Spirochaeta thermophila

Scientific classification
- Domain: Bacteria
- Kingdom: Pseudomonadati
- Phylum: Spirochaetota
- Class: Spirochaetia
- Order: Spirochaetales
- Family: Spirochaetaceae
- Genus: Spirochaeta
- Species: S. thermophila
- Binomial name: Spirochaeta thermophila Aksenova 1992

= Spirochaeta thermophila =

- Genus: Spirochaeta
- Species: thermophila
- Authority: Aksenova 1992

Species of bacterium

Spirochaeta thermophila is a fairly recently discovered free-living, anaerobic, spirochaete that seems to be the most thermophilic of the Spirochaetales order. The type species was discovered in 1992 in Kuril islands, Russia and described in Aksenova, et al. It has been isolated in the sediments and water columns of brackish aquatic habitats of various ponds, lakes, rivers, and oceans. This organism is identified as a new species based on its unique ability to degrade cellulose, xylan, and other α- and β-linked sugars and use them as the sole carbon source by encoding many glycoside hydrolases. It is presumed to secrete cellulases to break down plant-matter around it but there has been little work on the characterization of the enzymes responsible for this.

== Original description ==
The original description depicts single, helical, .2-.25 μm by 16-50 μm Gram-negative cells. The temperature range for survival of Spirochaeta thermophila is between 40° and 73° C with an optimum range between 66° and 68 °C. The pH range for survival was measured from 5.9 to 7.7 with an optimum of 7.5. The G + C content measured was approximately 52% in the 1992 description but has been measured around 70% since that time. The original description also noted that organisms of the same species isolated from different environments could have different optimum temperatures, optimum pH for growth, and optimum saline concentrations; these would change based on the environment in which the organism is living.

== Glucose fermentation pathway ==
The fermentation process is the same Embden-Meyerhof-Parnas pathway of glycolysis with the exception of one step. The phosphorylation of fructose-6-phosphate mediates the production of pyrophosphate-dependent (PPi-dependent) phosphofrucktokinase instead of the usual ATP-dependent phosphofrucktokinase. This appears to be a characteristic of Spirochaeta thermophila not found in other Spirochaeta species. It is suggested that this different product could be a regulatory mechanism for catabolic processes; with low levels of the ATP-dependent molecule, AMP is produced. AMP drives the production of PPi production for the step that is changed in the glycolysis pathway.
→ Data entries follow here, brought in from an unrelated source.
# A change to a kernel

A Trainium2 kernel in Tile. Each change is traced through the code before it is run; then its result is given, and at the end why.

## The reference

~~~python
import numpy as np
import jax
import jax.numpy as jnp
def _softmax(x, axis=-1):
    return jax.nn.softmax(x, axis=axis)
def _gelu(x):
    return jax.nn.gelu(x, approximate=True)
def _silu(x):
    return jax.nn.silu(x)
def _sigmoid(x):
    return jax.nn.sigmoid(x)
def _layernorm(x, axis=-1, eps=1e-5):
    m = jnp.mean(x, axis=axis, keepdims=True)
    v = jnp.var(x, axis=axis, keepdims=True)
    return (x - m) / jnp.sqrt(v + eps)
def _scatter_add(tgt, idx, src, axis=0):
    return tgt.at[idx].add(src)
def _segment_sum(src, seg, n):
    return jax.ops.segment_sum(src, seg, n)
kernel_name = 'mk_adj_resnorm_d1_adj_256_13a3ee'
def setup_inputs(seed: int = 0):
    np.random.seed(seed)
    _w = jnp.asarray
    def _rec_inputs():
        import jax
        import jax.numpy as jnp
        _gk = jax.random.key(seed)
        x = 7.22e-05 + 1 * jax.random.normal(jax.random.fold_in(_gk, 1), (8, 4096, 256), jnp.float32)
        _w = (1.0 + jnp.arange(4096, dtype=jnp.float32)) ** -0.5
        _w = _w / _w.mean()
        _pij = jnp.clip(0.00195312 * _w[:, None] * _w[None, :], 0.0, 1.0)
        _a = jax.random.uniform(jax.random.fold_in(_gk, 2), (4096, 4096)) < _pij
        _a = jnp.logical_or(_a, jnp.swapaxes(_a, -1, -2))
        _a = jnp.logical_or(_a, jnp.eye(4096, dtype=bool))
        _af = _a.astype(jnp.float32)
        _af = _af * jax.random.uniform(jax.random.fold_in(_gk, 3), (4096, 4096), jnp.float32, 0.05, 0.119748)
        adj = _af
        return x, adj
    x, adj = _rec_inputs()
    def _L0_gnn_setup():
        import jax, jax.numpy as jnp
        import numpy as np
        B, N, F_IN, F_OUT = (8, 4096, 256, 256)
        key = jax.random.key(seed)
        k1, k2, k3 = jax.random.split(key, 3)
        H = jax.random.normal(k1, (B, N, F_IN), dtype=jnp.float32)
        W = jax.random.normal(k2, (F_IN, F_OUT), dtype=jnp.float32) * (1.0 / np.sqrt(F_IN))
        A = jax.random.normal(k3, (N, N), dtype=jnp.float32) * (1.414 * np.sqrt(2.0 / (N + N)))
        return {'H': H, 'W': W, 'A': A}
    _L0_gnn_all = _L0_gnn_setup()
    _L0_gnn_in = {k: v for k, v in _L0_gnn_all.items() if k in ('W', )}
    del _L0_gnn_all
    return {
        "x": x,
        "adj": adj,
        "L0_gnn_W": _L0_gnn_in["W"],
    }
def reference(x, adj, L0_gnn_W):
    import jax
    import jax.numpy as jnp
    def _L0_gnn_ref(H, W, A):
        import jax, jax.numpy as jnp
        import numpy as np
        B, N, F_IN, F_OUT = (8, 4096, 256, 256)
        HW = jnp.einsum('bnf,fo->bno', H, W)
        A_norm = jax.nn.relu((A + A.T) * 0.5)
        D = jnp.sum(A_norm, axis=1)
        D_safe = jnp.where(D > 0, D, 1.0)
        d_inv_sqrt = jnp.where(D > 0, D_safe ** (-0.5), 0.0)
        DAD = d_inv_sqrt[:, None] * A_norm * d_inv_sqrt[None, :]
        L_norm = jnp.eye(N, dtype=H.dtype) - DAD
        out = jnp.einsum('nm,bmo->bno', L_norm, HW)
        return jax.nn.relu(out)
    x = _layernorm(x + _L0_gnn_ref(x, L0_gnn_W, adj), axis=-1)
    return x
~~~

The PPi-dependent phosphofrucktokinase sequences are only available from three organisms in the Spirochaetales order: Spirochaeta thermophila, Borrelia burgdorferi, and Treponema pallidum. Comparing the sequences, in a 2001 study by Rominus et al., it was determined that S. thermophila was most closely related to T. pallidum for this sequence and the sister to those groups was B. burgedorferi. This analysis showed the thermophily of S. thermophila and T. pallidum arose from a common ancestor between them and B. burgdorferi that was a mesophile. This was an interesting revelation because it was previously assumed that the thermophilic, free-living spirochaetes gave rise to all extant spirochaetes.